Rant rant - tis so helpful though seem to have lost all sense of self, speak later off to shops as have run out of nappies!

OP posts:
JBW · 04/12/2006 13:18

Hi roo28

How's it going?

rooo28 · 05/01/2007 22:46

Hey JBW - so sorry have not been in touch - computer problems!

Things have been up and down to say the least - have had very busy Christmas, not really what i wanted for ds's first Christmas but i can safely say my dsk's had a ball which i know is the main thing.

Let me know how you are, could use a chat.

JBW · 08/01/2007 13:23

Hi Roo28 glad to hear from you. How are things going.

Moved house just before Christmas so things been rather hectic. Had a good Christmas. Just DS, DH and myself Christmas day - DS had a wonderful time. SD has been to stay this weekend - not great, but not too bad.

X

rooo28 · 08/01/2007 15:44

hi JBW, so glad you had a nice Christmas. We moved too (beginning Dec) so all has been hectic.

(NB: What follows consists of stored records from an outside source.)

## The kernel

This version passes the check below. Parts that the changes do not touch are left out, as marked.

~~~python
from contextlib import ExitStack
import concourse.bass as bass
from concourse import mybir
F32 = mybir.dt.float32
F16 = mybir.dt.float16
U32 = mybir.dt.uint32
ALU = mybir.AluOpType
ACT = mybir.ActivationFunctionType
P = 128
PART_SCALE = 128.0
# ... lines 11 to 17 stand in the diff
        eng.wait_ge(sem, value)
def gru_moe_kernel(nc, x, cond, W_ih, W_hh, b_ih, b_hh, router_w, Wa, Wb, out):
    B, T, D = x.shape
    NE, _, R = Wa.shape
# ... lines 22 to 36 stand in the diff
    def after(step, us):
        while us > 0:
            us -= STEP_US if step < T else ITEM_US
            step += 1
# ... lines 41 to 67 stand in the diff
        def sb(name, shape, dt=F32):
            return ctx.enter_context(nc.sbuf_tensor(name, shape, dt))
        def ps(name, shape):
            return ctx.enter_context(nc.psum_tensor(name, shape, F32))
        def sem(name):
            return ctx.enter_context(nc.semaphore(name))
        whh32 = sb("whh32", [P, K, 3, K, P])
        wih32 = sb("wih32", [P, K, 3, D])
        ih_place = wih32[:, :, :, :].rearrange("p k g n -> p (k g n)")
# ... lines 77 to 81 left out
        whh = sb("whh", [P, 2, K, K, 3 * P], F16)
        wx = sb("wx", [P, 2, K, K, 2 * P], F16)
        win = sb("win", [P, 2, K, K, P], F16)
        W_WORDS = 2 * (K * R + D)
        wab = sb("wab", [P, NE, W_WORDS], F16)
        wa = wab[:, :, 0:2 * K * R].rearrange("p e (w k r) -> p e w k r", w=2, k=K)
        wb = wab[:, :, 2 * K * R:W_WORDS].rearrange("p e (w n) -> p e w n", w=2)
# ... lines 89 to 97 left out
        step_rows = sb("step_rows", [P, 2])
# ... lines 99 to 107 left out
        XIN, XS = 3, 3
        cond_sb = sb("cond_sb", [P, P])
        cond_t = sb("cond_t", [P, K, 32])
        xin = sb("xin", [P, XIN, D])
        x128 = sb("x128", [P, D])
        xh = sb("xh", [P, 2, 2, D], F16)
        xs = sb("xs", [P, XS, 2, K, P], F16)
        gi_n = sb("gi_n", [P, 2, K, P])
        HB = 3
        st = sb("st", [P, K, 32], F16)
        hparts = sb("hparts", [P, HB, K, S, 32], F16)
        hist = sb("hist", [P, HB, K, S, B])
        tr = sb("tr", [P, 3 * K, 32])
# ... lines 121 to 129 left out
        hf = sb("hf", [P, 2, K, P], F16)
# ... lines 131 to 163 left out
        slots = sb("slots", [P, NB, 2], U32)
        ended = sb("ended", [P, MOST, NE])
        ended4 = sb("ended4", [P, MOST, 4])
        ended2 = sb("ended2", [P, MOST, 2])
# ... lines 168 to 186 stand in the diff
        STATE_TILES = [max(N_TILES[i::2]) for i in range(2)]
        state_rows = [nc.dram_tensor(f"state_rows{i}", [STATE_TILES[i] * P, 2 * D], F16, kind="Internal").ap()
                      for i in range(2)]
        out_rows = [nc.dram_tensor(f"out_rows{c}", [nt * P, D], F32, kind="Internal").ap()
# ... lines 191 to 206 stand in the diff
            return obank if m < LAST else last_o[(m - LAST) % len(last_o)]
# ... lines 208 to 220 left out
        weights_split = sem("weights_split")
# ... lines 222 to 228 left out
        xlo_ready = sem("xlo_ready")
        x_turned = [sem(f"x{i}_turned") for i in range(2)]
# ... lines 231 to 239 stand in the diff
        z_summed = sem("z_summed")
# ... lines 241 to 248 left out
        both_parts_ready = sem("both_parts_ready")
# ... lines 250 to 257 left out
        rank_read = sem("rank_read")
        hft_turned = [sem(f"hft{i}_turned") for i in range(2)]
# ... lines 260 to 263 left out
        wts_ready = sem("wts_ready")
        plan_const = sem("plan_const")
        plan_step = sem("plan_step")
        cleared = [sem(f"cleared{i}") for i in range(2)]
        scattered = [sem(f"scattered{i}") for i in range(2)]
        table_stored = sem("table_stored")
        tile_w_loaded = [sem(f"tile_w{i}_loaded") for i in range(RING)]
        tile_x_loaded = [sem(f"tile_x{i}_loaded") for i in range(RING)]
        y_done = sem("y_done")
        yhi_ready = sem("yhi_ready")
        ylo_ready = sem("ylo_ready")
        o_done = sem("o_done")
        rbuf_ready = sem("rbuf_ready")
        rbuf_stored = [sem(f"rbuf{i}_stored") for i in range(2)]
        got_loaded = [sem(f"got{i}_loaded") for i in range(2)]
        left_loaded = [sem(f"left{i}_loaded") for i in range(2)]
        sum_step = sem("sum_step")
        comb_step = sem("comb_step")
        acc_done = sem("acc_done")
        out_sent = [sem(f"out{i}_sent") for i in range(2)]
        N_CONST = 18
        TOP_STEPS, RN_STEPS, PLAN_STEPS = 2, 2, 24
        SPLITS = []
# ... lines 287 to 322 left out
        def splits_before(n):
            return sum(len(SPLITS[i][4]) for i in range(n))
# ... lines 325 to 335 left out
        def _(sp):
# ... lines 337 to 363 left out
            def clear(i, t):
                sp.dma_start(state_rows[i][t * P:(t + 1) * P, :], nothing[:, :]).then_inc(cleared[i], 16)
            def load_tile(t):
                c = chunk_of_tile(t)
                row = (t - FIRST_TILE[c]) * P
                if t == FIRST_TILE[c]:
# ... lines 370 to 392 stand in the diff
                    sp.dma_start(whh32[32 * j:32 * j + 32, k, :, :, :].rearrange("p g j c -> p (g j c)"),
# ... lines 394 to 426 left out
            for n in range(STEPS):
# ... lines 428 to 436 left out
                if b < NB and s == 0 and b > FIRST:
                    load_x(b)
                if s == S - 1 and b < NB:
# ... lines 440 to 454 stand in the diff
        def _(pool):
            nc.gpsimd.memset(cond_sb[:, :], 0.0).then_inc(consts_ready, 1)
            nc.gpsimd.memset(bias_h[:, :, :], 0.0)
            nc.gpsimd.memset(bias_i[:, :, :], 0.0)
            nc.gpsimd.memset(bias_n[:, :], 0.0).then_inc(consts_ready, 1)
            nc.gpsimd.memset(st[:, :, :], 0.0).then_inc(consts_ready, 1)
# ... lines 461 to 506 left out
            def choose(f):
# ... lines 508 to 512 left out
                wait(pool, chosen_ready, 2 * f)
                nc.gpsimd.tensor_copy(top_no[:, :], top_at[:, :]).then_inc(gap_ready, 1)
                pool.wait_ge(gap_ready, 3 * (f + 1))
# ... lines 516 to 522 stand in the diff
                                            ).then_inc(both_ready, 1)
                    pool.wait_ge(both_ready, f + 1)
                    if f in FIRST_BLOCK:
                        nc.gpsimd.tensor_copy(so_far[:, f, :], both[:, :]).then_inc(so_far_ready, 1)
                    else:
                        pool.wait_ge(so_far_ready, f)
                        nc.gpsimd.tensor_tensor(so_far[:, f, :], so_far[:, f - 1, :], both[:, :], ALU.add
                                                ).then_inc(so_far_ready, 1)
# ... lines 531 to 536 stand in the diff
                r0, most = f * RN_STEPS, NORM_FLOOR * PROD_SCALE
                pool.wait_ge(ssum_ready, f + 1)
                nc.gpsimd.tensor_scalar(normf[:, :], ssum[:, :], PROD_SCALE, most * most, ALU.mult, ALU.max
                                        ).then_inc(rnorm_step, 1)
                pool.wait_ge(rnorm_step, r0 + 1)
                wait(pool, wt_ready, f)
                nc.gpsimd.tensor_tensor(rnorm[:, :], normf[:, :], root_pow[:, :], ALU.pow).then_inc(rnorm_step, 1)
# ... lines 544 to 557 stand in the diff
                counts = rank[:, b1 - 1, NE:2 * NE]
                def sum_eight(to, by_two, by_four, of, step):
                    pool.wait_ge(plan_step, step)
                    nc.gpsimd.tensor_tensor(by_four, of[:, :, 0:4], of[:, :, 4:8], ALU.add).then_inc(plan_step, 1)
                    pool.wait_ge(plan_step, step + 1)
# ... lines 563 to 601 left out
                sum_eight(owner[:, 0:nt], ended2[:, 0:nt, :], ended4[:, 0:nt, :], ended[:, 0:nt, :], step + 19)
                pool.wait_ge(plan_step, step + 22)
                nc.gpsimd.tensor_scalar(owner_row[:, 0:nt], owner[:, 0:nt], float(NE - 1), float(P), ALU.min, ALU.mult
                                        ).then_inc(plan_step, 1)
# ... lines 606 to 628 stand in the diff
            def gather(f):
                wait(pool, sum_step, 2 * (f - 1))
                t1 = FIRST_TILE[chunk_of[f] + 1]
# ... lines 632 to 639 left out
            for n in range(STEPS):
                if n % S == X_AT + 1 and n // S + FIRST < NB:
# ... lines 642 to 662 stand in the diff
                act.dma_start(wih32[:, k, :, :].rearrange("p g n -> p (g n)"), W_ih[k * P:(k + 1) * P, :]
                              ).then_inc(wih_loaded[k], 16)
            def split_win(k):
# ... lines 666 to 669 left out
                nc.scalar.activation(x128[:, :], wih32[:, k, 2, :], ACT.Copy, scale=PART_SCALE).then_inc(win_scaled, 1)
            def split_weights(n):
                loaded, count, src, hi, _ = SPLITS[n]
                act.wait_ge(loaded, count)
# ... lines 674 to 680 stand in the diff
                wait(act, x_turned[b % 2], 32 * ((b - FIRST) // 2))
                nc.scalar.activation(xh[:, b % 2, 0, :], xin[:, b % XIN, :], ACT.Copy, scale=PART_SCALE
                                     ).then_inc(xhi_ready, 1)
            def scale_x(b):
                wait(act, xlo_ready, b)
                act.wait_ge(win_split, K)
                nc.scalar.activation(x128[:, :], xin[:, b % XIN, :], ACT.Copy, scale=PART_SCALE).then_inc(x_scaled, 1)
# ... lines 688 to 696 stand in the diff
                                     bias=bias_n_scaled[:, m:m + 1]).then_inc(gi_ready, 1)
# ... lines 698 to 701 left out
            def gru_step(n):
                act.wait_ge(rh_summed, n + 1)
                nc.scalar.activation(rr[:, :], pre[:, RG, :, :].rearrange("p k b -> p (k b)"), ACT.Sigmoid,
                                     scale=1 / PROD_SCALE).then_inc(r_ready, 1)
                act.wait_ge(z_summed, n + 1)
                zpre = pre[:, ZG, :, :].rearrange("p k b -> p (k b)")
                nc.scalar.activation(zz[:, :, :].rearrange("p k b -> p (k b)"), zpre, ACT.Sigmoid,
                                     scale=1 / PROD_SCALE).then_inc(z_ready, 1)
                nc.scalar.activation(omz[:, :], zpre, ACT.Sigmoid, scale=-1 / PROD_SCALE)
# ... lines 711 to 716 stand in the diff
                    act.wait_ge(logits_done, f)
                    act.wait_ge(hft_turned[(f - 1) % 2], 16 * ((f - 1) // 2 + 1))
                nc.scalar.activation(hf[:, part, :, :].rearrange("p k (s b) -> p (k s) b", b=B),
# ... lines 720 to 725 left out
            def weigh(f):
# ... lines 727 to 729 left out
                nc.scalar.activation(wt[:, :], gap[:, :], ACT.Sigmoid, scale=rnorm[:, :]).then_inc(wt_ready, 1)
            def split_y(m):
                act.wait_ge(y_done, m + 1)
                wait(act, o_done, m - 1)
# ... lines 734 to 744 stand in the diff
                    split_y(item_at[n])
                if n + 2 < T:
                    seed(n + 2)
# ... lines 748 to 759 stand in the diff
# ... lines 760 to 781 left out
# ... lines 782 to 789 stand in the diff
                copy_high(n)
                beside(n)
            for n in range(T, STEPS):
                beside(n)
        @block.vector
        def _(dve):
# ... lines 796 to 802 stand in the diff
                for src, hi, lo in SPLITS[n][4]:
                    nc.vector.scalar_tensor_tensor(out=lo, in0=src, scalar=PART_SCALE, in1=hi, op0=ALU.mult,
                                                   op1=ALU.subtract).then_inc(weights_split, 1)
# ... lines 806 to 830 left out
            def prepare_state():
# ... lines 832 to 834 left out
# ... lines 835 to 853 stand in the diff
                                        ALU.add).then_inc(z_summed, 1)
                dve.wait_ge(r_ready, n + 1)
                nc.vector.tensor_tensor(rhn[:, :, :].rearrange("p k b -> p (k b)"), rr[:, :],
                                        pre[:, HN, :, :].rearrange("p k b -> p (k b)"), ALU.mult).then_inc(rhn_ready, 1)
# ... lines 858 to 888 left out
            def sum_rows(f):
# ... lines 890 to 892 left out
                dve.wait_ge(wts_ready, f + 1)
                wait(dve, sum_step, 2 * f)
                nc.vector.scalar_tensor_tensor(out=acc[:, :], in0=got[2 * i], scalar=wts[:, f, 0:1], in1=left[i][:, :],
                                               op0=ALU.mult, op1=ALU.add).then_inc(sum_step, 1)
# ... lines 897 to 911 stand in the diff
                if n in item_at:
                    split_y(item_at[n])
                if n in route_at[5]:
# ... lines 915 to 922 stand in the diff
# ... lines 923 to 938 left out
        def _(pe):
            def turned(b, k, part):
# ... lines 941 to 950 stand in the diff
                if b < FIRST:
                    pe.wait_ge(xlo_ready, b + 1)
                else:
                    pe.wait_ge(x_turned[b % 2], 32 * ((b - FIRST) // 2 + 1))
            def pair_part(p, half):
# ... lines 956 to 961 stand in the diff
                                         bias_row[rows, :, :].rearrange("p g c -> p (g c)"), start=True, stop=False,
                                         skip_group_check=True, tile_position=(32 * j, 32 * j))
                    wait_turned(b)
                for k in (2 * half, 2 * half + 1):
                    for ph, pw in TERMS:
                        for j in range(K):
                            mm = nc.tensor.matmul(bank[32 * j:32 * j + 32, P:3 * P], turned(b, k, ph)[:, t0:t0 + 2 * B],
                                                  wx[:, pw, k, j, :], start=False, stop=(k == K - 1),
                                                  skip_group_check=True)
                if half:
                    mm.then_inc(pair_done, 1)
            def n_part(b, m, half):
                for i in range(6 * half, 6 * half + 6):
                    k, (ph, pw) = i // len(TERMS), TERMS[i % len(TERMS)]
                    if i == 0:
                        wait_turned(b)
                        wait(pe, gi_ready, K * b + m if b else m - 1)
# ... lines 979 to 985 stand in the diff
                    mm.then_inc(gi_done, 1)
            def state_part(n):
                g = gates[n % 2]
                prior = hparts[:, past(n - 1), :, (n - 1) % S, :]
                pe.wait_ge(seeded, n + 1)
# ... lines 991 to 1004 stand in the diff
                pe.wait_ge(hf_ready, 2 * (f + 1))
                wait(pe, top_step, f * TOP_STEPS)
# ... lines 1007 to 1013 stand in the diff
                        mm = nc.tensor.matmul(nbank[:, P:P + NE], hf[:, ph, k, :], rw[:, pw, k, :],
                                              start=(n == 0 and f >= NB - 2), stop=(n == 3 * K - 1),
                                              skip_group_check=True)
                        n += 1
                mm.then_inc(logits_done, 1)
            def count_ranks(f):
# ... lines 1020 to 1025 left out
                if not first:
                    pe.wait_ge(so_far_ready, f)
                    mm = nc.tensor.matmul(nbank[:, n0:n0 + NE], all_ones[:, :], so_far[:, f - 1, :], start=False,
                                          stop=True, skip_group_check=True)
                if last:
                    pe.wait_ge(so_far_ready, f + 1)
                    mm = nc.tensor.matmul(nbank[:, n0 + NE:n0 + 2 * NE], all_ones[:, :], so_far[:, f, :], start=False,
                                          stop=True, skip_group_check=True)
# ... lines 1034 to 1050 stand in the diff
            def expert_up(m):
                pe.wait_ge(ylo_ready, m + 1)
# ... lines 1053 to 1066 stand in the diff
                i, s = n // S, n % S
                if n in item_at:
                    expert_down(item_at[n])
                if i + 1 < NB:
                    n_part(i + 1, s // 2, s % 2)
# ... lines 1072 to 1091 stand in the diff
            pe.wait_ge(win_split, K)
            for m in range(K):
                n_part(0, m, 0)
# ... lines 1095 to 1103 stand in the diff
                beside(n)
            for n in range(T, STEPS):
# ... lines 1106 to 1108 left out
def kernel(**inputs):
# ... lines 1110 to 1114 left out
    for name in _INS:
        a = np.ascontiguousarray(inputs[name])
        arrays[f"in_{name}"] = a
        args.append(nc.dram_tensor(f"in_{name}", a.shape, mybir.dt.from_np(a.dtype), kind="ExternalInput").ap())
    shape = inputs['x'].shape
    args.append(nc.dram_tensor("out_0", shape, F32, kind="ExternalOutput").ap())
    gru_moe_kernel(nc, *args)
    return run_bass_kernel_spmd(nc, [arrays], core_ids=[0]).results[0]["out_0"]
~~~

We have kids tonight and this weekend. Always live in hope that things will get better but me and Dh will inevitably argue over something. Still not sure if relationship is to survive thinking about counselling but i fear that the longer the lack of understanding continues the less i will be willing to look for resolve to our problems, it's as if i have just stopped caring sometimes.

Speak soon x

JBW · 13/01/2007 20:49

Hi roo28.

How are you doing? Hope you have settled into your new house.

Why are things so difficult. I always seem to end up rowing with DH whenever we try to discuss SD behaviour. I know he is trying to be a good father to her but I do wish he would at least try and see things from my point of view and listen to me.

x

rooo28 · 17/01/2007 16:11

hello jbw - some interesting posts going on just now, i don't know why but i feel nervous posting anything as my views seem so different from a lot of the other step-mummies on here - they all seem so fab, do you know what i mean?

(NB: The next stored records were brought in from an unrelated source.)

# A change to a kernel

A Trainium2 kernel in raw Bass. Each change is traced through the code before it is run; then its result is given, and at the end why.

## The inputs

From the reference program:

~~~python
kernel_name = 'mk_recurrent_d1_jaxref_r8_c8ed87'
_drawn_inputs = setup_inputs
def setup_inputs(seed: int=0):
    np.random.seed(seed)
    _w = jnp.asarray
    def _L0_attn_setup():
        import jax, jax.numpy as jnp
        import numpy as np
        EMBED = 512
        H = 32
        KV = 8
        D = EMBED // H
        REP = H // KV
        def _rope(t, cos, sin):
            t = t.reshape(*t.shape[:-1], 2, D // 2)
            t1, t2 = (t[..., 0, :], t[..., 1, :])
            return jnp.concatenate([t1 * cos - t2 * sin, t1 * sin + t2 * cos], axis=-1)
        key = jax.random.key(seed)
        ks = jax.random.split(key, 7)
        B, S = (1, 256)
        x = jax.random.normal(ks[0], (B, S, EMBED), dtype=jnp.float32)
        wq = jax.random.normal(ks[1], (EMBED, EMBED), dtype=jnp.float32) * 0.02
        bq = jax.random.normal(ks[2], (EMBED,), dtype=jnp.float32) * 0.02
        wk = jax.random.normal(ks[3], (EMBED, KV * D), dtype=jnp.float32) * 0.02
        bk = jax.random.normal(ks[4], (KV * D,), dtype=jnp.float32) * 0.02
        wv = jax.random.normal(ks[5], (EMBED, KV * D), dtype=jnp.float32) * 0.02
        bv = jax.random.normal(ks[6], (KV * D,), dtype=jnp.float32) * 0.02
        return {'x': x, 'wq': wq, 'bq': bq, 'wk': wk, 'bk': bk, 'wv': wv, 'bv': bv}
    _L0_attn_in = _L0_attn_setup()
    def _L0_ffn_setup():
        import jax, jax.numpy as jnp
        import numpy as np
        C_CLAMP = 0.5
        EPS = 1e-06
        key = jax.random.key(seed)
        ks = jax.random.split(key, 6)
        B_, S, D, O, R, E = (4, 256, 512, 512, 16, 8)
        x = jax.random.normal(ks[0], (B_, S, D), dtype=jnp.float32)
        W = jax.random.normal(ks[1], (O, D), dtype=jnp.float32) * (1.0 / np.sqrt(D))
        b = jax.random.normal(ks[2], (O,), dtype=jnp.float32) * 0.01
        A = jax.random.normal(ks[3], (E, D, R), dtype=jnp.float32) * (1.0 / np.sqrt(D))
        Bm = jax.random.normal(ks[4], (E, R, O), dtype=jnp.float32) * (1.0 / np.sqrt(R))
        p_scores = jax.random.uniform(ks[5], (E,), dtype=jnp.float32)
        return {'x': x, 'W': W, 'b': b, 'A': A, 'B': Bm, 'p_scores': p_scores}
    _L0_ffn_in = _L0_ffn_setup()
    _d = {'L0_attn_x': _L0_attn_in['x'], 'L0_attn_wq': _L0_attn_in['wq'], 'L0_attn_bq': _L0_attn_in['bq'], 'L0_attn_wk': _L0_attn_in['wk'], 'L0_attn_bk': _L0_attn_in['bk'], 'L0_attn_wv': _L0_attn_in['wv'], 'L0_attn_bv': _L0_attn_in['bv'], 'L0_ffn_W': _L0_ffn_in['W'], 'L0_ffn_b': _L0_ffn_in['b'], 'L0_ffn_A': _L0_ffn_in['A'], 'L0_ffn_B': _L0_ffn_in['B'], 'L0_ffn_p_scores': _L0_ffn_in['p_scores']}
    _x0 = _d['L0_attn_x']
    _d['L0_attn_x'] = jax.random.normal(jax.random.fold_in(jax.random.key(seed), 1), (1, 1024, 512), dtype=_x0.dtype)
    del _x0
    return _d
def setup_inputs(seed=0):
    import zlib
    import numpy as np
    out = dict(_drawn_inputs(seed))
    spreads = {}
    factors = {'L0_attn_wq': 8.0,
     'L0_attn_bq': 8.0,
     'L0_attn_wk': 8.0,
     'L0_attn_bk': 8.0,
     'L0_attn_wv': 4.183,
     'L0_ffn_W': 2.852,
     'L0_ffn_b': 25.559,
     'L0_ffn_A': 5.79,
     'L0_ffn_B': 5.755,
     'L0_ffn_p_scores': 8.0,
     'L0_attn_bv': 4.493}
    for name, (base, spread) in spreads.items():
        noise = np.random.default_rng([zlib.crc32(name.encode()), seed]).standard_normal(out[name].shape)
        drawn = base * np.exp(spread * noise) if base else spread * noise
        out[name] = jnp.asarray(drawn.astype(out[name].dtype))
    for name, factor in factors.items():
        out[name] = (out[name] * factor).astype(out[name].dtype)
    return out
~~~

Anyways i am fine thanks, dh and i are actually in a good place just now which is bringing us right back to the 'should we have another baby' discussion.

Life is so complicated sometimes but i wonder whether those who are not step-parents also feel the same and having more kids and is it an issue for lots of people.

how are things at home? is the relationship between you and dsd improving?

Keep well,

Rooo

JBW · 26/01/2007 12:55

Hi Roo

How are you?

Have not seen DSD for a couple of weeks, she lives about 120 miles away. Usually see her every other week but weather has been awful. My DH sees her every week.

I am job hunting at the moment, have a couple of possibilities. My current job has become very different to what it was when I first started at the Firm. So time to move on.